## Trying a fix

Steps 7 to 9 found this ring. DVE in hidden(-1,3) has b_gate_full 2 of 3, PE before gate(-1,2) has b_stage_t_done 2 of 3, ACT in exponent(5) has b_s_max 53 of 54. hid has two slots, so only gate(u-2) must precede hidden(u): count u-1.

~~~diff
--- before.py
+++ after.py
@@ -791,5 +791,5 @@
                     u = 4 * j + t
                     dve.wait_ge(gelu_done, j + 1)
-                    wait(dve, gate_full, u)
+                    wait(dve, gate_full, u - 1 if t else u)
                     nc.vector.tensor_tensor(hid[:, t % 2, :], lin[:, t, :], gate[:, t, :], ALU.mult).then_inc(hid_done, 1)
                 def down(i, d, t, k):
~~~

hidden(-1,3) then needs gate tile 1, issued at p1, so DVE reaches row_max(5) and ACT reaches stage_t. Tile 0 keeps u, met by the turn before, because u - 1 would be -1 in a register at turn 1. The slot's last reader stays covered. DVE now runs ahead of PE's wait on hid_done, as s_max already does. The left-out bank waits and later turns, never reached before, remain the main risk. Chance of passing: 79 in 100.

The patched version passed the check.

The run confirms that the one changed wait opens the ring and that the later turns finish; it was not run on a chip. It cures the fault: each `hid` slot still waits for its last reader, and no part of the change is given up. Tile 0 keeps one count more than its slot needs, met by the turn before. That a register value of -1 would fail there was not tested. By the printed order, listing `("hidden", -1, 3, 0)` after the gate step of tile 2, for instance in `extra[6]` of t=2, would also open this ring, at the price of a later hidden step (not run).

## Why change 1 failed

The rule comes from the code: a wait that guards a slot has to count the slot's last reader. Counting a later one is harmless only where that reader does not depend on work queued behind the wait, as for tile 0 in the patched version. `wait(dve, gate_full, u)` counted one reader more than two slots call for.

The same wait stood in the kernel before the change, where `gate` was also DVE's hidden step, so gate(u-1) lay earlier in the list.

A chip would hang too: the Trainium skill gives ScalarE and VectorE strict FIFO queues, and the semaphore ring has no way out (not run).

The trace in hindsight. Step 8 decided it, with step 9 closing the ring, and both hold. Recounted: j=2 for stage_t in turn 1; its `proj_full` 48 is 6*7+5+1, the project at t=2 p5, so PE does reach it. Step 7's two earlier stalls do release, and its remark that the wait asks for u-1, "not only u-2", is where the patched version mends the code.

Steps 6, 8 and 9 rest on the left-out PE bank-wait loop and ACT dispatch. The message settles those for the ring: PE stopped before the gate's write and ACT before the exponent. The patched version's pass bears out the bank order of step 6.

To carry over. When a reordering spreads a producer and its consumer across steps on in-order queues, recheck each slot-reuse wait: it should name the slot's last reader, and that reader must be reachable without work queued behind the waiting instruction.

** EXERCISE DESCRIPTION **
Print only the lines that run from the start of the listing to the line bearing "A chip would"; please keep the first line and that last one, exactly as they appear.

** COMPLETED EXERCISE **
## Trying a fix

Steps 7 to 9 found this ring. DVE in hidden(-1,3) has b_gate_full 2 of 3, PE before gate(-1,2) has b_stage_t_done 2 of 3, ACT in exponent(5) has b_s_max 53 of 54. hid has two slots, so only gate(u-2) must precede hidden(u): count u-1.

~~~diff
--- before.py
+++ after.py
@@ -791,5 +791,5 @@
                     u = 4 * j + t
                     dve.wait_ge(gelu_done, j + 1)
-                    wait(dve, gate_full, u)
+                    wait(dve, gate_full, u - 1 if t else u)
                     nc.vector.tensor_tensor(hid[:, t % 2, :], lin[:, t, :], gate[:, t, :], ALU.mult).then_inc(hid_done, 1)
                 def down(i, d, t, k):
~~~

hidden(-1,3) then needs gate tile 1, issued at p1, so DVE reaches row_max(5) and ACT reaches stage_t. Tile 0 keeps u, met by the turn before, because u - 1 would be -1 in a register at turn 1. The slot's last reader stays covered. DVE now runs ahead of PE's wait on hid_done, as s_max already does. The left-out bank waits and later turns, never reached before, remain the main risk. Chance of passing: 79 in 100.

The patched version passed the check.

The run confirms that the one changed wait opens the ring and that the later turns finish; it was not run on a chip. It cures the fault: each `hid` slot still waits for its last reader, and no part of the change is given up. Tile 0 keeps one count more than its slot needs, met by the turn before. That a register value of -1 would fail there was not tested. By the printed order, listing `("hidden", -1, 3, 0)` after the gate step of tile 2, for instance in `extra[6]` of t=2, would also open this ring, at the price of a later hidden step (not run).

## Why change 1 failed

The rule comes from the code: a wait that guards a slot has to count the slot's last reader. Counting a later one is harmless only where that reader does not depend on work queued behind the wait, as for tile 0 in the patched version. `wait(dve, gate_full, u)` counted one reader more than two slots call for.

The same wait stood in the kernel before the change, where `gate` was also DVE's hidden step, so gate(u-1) lay earlier in the list.

A chip would hang too: the Trainium skill gives ScalarE and VectorE strict FIFO queues, and the semaphore ring has no way out (not run).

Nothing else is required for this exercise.